Vertical dust profiles in semi-arid grassland and the distinction between upward- and downward fluxes are more difficult to determine since the dust concentration is quite uniform near ground level (Hoffmann et al. 2008a). To identify a region as sink or source for aeolian dust, and to separate local from supra-regional dust sources, a clear determination of upward- and downward dust fluxes is necessary. Dust concentration measurements with a compact environmental dust monitor (EDM) lifted by a kite were described by Reiche et al. (2012a). In the study, the applicability of the kite-borne method was proven and uncertainties were discussed. Since dust storms are mainly associated with high wind velocities, kites are advantageous tools compared to balloons or light aircrafts.

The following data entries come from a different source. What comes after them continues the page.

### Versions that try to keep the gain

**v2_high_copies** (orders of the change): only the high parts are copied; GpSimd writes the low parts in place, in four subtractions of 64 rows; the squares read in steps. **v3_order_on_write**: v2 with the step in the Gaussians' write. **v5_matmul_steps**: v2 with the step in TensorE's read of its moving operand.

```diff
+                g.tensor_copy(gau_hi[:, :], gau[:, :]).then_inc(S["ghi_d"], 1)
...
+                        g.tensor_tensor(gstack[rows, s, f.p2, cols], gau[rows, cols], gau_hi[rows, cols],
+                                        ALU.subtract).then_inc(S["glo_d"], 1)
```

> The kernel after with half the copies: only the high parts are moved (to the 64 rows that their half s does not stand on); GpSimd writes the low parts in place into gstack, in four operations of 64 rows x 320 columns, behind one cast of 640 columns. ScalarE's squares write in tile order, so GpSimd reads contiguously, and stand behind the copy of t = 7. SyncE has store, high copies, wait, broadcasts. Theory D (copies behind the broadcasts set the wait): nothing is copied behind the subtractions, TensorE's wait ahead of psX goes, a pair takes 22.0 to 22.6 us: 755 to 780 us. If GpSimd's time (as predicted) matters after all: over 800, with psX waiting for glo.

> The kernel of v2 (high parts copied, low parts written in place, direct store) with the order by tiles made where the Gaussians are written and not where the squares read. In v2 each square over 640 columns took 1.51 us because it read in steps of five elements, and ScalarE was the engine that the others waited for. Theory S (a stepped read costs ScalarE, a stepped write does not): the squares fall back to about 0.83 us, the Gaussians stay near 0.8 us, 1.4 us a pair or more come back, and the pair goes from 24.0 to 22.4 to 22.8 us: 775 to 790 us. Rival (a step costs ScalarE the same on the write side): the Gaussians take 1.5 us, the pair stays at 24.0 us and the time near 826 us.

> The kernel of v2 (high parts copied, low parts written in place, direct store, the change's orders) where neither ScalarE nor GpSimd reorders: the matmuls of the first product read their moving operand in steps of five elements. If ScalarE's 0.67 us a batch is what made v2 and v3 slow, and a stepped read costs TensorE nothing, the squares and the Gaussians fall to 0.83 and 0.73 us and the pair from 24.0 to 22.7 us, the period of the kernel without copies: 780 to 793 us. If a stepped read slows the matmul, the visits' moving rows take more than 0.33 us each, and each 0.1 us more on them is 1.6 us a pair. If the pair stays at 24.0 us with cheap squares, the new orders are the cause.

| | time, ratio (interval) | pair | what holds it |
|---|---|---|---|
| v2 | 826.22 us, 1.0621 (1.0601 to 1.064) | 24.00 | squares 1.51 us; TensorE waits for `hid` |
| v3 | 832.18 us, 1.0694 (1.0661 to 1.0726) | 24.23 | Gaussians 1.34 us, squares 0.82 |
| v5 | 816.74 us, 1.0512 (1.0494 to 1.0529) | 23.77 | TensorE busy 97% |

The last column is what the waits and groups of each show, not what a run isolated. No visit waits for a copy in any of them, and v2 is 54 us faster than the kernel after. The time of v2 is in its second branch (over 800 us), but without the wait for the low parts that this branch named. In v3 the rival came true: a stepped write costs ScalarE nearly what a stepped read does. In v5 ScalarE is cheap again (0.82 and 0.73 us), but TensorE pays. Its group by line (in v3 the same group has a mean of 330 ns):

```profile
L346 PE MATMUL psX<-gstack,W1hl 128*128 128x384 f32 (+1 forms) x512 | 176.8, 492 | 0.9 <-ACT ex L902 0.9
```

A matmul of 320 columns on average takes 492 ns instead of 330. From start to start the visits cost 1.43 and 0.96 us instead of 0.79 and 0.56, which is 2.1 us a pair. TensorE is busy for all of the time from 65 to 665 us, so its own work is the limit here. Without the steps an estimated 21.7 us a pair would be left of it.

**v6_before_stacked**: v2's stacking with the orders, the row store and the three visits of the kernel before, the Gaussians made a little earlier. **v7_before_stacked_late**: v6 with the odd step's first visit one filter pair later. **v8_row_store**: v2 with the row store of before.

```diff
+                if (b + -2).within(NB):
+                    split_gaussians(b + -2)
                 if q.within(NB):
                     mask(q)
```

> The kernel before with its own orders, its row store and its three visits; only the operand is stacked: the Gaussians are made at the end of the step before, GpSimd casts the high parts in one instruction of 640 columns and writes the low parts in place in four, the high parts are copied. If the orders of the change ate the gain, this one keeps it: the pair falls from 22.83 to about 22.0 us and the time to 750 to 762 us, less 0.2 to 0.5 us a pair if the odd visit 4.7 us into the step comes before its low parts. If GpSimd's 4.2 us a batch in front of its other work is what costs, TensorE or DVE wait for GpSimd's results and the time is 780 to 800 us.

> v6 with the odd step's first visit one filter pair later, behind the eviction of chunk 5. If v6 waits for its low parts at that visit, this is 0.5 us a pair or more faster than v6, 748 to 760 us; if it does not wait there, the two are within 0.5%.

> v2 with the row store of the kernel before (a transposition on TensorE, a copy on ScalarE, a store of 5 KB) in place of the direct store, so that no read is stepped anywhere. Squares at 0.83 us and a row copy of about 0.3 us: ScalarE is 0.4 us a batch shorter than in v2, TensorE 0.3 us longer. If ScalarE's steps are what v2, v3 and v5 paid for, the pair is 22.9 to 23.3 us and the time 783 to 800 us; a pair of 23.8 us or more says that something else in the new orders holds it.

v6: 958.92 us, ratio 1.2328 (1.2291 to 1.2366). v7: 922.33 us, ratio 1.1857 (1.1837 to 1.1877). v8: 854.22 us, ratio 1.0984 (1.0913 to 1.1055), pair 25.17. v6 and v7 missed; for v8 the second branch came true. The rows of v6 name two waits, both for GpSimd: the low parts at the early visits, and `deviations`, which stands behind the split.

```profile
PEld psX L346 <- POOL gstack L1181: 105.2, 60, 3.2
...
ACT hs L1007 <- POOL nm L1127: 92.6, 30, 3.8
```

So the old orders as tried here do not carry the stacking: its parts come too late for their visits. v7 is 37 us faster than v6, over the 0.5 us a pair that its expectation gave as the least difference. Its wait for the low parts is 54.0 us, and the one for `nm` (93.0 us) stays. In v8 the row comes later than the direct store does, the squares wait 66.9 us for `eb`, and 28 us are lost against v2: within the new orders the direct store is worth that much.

The objectives of this study are:

  1. 1.

    To measure horizontal fluxes of particle mass and particle number concentrations at different height levels of several decametres over grassland;

  2. 2.

    To compare particle mass and particle number concentrations at different height levels with the ground station;

  3. 3.

    To determine the vertical dust fluxes;

  4. 4.

    To identify dust deposition or emission processes (source/sink patterns) in grasslands in relation to the land use/cover patterns.

Materials and methods

Study area

The measurements were carried out in the semi-arid grassland of the Xilingol steppe north of the Dalai Nur Lake (43°24′N, 116°38′E) located 90 km southeast of the city of Xilinhot (Fig. 1). The grassland represents a typical steppe ecosystem and is dominated by species of Leymus chinensis and Stipa grandis (Chen et al. 2005). The climate is characterized by semi-arid conditions with cold and dry winters and warm summers. The annual average temperature is 0.7 °C and the precipitation rate is 335 mm [representative for the period from 1982 to 2005 at IMGERS (Inner Mongolian Grassland Research Ecosystem Station) managed by the Institute of Botany of the Chinese Academy of Sciences] (Schaffrath et al. 2011). More than 70 % of the precipitation falls between May and August. Wind erosion occurs from mid-March to mid-May (Shinoda et al. 2010) caused primarily by westerly winds. A monthly maximum wind velocity occurs in April and May with averages of 11.5 and 10.4 km h−1 (annual average = 8.6 km h−1) (FAO 2001). The low vegetation cover in spring, which mainly consists of the dead vegetation from the previous year, a low precipitation rate and high wind velocities from directions between northwest to southwest cause numerous dust storms.

Fig. 1
figure 1

False-composite image (ASTER bands, Reiche et al. 2012b) of the investigation site in Inner Mongolia, China

In recent years, large areas of the Xilingol steppe were seriously degraded by overgrazing, which led to noticeable changes in topsoil properties (Krümmelbein et al. 2009; Kölbl et al. 2011). Degraded soils are more vulnerable to wind erosion. This results in huge amounts of soil loss and triggers desertification processes (Hoffmann et al. 2011). Reiche et al. (2012b) estimated that about 75 % of the region is covered by typical grassland subdivided into three classes with regard to its degree of degradation. Grassland classified as highly degraded accounts for 26 %, while the largest part with moderately and less degraded grassland covers an area of 41 and 8 %, respectively. Arable land and open surfaces (dunes, bare soil and salt pans, coverage by gravel only at the very top of volcanoes) account for about 6 and 4 %, respectively. Although small in area, arable land contributes extraordinarily to the dust emissions of the region. Estimates in the Xilingol steppe in 2006 resulted in 75 % of the total dust emissions originating from the arable land (5 % of the area) and only 25 % of the dust emissions from the grassland (95 % of the area). This quantification is based on Hoffmann et al. (2011).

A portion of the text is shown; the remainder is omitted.